Sunday was World Day of Remembrance of Traffic Crash Victims and Senator Elizabeth Warren (D-Massachusetts) paid her respects with a tweet.
“Traffic violence kills thousands and injures even more Americans every year. On World Day of Remembrance for Traffic Crash Victims, I’m sending my love to the families and friends of those who have lost loved ones. It’s time to #EndTrafficViolence,” Sen. Warren tweeted.
Katie Herzog, a reporter with The Stranger specializing in contrarian takes capriciously piercing Seattle’s liberal bubble, paid her respects by savaging Warren for daring to care about this issue.
“For a moment, this tweet reminded me of someone suffering from memory issues,” Herzog wrote. “Perhaps she forgot the word ‘accident’ and her brain settled on ‘violence’ instead. But, it turns out, that the term ‘traffic violence’ was not made up by whoever or whatever runs the candidate’s Twitter.”
More than 40,000 people died in crashes on American roads last year for the third straight year. Herzog didn’t mention that. And increasingly it is people outside cars who are paying the price; pedestrian deaths are climbing at the fastest rate. Road deaths outnumber gun deaths, and that’s including suicides, which make up the majority of gun deaths. Herzog hasn’t written a think piece about how gun violence is wimpy liberal snowflake language to my knowledge.

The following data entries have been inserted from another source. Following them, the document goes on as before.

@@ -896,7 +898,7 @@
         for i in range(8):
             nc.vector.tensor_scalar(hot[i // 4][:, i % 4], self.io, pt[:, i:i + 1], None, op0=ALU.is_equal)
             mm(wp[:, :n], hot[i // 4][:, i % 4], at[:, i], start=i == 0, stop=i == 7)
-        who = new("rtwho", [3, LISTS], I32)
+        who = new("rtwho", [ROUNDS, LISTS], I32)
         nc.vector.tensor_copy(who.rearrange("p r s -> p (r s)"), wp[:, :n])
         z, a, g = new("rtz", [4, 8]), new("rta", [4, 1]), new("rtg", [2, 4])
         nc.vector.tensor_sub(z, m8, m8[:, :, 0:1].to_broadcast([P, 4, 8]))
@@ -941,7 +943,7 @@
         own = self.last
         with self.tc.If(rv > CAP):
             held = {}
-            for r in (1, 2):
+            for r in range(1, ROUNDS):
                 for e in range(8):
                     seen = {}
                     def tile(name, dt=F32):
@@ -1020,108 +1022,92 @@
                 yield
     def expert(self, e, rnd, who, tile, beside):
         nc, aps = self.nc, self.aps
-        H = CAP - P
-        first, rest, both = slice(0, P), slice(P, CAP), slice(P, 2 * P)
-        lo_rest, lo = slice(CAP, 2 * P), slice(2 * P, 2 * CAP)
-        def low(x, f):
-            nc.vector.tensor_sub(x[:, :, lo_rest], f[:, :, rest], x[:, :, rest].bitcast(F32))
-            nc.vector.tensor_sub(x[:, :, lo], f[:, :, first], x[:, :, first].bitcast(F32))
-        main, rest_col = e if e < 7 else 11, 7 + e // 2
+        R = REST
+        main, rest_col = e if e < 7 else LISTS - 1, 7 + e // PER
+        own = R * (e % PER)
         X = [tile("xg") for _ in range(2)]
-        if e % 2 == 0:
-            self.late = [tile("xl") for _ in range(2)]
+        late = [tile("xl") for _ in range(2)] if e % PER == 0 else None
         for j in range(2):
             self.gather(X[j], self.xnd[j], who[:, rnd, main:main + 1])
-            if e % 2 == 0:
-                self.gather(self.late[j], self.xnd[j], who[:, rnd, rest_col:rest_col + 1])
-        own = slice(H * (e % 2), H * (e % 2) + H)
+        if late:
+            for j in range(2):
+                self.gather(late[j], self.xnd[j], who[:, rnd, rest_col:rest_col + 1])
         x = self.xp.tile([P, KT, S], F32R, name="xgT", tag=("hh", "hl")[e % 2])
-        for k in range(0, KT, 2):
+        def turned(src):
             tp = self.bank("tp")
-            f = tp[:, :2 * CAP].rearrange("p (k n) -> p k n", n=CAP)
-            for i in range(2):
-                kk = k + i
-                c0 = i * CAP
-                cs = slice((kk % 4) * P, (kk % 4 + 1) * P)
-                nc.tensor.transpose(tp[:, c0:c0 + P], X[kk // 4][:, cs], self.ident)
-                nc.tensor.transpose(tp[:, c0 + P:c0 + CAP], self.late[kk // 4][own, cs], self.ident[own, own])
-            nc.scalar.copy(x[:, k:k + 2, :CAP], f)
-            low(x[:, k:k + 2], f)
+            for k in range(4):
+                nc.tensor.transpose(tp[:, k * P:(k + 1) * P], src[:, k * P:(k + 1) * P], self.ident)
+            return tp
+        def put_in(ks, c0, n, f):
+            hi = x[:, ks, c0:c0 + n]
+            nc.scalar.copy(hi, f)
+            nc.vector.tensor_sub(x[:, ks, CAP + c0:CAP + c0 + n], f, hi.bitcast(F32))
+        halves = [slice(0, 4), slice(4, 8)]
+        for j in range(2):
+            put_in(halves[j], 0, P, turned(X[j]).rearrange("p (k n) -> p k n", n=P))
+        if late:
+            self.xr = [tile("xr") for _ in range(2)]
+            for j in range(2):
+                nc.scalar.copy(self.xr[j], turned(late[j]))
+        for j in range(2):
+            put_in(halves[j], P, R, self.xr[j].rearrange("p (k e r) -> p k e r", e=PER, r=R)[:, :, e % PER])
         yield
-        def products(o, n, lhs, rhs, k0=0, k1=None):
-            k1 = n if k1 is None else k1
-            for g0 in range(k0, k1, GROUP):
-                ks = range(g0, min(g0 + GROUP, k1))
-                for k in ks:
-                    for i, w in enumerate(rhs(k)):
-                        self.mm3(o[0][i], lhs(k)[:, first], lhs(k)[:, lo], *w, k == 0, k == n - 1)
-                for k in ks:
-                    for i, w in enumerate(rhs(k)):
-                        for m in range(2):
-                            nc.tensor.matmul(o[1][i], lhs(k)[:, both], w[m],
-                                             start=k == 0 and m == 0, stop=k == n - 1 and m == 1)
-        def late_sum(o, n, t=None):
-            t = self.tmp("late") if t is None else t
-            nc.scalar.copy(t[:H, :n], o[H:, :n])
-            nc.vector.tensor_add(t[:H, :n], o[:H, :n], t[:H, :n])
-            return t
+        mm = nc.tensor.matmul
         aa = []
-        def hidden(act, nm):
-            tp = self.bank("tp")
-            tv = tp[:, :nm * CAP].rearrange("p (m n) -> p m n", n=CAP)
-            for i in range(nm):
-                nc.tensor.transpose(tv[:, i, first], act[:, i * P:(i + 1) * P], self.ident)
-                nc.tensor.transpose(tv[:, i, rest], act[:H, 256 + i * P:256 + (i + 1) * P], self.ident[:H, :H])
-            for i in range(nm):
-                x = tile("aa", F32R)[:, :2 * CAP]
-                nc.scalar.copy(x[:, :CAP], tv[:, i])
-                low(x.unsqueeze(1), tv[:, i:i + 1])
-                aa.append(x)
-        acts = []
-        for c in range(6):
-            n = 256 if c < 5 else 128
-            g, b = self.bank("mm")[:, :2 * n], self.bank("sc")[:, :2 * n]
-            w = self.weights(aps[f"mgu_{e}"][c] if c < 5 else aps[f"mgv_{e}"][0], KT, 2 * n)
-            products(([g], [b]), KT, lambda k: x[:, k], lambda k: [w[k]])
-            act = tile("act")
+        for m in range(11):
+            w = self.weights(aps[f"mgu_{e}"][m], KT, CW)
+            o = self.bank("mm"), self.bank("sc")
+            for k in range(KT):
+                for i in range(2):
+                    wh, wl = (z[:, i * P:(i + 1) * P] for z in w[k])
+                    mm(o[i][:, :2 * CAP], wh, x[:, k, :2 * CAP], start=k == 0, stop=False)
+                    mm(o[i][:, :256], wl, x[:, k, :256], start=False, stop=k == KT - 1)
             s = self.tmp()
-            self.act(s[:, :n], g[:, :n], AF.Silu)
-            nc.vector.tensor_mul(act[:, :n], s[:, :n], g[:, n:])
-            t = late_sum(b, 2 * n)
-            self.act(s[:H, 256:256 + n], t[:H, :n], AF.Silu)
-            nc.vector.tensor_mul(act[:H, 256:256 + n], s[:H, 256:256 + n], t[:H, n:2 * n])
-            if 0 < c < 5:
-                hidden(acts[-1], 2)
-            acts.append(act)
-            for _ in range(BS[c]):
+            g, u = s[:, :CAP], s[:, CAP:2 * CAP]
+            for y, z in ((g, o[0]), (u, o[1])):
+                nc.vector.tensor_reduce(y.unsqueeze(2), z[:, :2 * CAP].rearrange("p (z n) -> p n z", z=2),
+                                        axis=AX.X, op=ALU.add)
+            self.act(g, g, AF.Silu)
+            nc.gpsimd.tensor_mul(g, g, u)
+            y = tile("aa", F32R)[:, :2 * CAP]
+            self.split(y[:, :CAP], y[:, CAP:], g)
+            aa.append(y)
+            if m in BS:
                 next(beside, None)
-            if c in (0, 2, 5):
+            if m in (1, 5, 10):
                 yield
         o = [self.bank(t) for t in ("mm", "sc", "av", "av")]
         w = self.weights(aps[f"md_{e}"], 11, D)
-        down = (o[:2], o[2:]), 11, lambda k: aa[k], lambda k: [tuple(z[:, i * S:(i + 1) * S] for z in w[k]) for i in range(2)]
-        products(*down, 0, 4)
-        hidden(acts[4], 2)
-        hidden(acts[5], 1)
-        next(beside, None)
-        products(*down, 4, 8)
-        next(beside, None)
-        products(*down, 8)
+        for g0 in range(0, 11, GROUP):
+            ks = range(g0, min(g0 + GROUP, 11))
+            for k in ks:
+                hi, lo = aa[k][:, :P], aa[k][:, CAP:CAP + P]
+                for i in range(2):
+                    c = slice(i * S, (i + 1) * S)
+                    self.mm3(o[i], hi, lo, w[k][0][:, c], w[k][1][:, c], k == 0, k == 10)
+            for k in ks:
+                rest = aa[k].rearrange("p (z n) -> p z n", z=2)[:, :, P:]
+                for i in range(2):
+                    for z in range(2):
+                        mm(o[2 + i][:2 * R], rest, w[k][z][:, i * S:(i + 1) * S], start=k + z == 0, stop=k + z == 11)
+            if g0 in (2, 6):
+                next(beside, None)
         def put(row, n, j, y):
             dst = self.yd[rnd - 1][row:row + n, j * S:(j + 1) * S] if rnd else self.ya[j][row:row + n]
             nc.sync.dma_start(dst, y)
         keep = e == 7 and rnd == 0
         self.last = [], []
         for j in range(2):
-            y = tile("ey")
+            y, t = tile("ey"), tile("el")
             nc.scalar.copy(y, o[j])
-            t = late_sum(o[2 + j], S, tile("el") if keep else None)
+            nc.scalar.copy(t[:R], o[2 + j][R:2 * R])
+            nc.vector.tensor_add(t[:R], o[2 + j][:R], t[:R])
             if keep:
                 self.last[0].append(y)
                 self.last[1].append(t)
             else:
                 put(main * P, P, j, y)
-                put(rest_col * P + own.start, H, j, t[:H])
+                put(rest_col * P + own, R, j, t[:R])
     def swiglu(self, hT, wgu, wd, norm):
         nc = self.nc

“Apparently there’s been an effort to rebrand car accidents as ‘traffic violence’ going back at least a few years,” she added, before giving us a brief book report on safety advocacy. Herzog’s brief tourist trip into safety advocacy led her to advocates like Tom Fucoloro of Seattle Bike Blog and Angie Schmitt, who is writing a book on the pedestrian safety crisis.

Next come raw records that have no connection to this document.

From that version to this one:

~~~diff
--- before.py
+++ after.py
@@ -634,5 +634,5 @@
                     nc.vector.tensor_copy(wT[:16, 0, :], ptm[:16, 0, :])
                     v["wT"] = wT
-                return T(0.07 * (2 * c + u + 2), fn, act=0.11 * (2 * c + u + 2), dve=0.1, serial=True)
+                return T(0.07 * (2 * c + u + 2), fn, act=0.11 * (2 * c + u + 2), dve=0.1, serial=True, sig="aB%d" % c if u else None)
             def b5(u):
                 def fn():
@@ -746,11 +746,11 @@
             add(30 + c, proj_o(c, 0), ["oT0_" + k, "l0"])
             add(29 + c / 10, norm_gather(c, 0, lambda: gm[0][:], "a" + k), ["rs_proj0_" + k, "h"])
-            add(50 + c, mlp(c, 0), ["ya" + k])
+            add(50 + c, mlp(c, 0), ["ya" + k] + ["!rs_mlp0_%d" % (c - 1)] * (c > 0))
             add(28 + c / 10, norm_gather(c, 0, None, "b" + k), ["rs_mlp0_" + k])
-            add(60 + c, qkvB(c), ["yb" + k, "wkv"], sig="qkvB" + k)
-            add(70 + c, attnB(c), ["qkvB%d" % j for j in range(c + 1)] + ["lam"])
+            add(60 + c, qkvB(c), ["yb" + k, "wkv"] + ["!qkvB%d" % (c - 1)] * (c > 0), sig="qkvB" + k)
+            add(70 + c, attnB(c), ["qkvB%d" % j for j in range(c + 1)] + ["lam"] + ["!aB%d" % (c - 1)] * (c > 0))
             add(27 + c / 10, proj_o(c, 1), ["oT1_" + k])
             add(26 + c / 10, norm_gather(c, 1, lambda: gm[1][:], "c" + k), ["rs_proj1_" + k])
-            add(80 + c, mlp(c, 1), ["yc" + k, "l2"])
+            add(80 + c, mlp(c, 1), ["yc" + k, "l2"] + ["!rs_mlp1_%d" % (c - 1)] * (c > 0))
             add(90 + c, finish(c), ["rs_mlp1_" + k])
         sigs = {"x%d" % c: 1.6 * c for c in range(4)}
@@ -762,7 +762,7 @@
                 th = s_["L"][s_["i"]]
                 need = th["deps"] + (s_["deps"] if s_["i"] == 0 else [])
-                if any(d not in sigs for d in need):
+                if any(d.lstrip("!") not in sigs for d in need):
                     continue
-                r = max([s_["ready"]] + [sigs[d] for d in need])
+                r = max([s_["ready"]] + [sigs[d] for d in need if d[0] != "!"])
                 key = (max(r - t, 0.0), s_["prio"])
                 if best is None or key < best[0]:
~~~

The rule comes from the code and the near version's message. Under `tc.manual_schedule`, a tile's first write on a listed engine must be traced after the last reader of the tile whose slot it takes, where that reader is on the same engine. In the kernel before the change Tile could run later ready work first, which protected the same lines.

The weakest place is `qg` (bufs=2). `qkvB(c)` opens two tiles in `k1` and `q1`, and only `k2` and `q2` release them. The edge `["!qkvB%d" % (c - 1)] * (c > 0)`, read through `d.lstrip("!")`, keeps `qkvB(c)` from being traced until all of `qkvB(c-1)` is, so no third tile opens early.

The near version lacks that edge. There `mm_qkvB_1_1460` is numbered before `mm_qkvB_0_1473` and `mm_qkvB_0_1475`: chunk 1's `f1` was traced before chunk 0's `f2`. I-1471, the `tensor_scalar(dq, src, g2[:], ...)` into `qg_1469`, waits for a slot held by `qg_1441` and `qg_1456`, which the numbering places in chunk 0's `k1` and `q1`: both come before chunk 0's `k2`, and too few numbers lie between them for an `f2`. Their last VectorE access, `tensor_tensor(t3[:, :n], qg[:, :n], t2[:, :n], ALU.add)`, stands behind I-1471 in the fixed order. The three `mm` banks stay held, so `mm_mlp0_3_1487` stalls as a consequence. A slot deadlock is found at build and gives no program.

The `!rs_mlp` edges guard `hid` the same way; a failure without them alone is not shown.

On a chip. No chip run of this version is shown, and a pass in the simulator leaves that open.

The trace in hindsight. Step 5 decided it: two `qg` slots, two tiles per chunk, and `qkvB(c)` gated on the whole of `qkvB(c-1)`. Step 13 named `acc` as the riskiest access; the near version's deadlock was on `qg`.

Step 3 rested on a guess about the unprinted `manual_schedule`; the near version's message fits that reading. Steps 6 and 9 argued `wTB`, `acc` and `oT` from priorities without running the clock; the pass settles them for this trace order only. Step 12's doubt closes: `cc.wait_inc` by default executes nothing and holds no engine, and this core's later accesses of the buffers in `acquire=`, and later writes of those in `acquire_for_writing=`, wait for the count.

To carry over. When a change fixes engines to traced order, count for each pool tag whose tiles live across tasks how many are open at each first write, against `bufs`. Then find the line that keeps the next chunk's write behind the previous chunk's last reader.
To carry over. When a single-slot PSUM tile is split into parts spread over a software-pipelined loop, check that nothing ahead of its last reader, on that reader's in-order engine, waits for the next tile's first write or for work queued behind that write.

Schmitt came to town in October and previewed her book for Seattle safe streets advocates. Bear in mind Herzog’s foray into road safety didn’t get this deep, but high among Schmitt’s suggestions to lower road deaths was for the federal government to embrace Vision Zero (as pledges to eliminate road deaths by a certain year are called) and make it a top priority. This model bore fruit in France, and Sen. Warren’s tweet suggests she is open to something like that–and she is currently polling second behind former Vice President Joe Biden for the Democratic presidential nomination. It’s OK that advocates are excited about this, and personally I think it will help a presidential candidate more than hurt her to lead on this issue.